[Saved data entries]
┄┄┄┄┄┄┄┄┄┄
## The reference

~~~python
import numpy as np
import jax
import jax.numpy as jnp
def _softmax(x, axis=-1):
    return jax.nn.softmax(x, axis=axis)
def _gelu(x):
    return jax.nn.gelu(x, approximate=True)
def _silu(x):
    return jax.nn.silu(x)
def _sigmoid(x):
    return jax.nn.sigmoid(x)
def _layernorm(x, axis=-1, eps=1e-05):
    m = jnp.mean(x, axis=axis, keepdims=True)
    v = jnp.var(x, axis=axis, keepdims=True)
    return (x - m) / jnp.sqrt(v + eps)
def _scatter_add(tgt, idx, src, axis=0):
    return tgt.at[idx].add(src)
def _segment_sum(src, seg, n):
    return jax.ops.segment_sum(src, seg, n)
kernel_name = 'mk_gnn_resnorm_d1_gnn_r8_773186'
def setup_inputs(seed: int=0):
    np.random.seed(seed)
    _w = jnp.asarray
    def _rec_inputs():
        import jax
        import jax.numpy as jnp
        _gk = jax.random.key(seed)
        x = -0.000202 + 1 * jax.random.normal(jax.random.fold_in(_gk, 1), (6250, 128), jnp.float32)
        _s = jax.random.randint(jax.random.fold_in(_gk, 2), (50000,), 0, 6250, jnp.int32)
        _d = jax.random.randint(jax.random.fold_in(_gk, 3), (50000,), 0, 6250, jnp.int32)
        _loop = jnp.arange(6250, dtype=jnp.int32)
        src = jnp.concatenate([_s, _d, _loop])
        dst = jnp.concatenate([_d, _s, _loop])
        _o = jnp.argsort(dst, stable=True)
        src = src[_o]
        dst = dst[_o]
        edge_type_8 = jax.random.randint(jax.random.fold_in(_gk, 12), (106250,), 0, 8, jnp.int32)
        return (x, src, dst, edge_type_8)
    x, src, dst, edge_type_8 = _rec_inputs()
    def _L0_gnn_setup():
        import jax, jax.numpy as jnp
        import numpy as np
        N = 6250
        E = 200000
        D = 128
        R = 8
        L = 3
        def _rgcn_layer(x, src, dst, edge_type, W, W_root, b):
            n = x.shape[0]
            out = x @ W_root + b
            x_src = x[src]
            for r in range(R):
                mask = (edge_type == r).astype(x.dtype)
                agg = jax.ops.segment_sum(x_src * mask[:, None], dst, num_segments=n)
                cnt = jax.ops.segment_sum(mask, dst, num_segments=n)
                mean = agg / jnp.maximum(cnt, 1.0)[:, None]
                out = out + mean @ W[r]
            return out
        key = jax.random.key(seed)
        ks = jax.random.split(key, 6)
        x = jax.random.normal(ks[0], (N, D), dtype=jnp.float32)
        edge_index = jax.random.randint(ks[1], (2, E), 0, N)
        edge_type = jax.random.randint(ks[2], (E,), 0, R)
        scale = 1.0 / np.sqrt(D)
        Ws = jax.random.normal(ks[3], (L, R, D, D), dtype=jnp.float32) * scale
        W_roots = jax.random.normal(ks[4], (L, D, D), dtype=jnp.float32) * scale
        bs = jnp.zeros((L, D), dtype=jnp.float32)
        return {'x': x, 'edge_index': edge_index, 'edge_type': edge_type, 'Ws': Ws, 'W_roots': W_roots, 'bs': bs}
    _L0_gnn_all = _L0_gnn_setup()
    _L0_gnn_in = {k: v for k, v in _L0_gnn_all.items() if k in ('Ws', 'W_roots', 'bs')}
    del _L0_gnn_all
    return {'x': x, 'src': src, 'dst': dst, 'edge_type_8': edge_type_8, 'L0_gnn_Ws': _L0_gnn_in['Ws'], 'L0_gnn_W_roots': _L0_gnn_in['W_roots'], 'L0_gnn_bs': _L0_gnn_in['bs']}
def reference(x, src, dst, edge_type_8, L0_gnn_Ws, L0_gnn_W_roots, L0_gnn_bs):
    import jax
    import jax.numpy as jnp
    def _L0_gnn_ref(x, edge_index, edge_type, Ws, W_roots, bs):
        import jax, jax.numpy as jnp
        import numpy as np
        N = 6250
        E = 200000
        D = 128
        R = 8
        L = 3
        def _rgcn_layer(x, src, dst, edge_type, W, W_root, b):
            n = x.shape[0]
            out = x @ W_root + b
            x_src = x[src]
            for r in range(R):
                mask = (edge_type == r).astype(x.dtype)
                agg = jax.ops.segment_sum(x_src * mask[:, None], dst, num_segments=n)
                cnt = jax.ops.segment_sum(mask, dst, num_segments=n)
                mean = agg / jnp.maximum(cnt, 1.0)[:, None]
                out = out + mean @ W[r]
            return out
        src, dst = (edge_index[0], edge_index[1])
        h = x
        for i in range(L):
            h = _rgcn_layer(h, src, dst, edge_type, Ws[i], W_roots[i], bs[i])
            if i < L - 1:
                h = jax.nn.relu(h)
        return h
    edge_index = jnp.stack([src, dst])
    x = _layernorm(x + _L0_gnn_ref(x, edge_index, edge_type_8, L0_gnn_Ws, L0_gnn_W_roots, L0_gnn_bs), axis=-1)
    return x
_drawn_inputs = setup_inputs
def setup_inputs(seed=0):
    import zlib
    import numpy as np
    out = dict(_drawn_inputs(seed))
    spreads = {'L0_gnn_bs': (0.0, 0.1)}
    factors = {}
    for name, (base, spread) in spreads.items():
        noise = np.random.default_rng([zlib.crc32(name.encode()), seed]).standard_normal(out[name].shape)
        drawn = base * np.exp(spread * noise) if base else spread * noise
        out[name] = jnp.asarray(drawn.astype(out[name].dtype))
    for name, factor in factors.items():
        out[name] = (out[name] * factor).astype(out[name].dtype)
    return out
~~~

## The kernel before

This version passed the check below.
┄┄┄┄┄┄┄┄┄┄
→ WORK REQUEST: Where the string "items" occurs in a line above, count that line, and report solely the final figure.

→ TASK OUTPUT: 3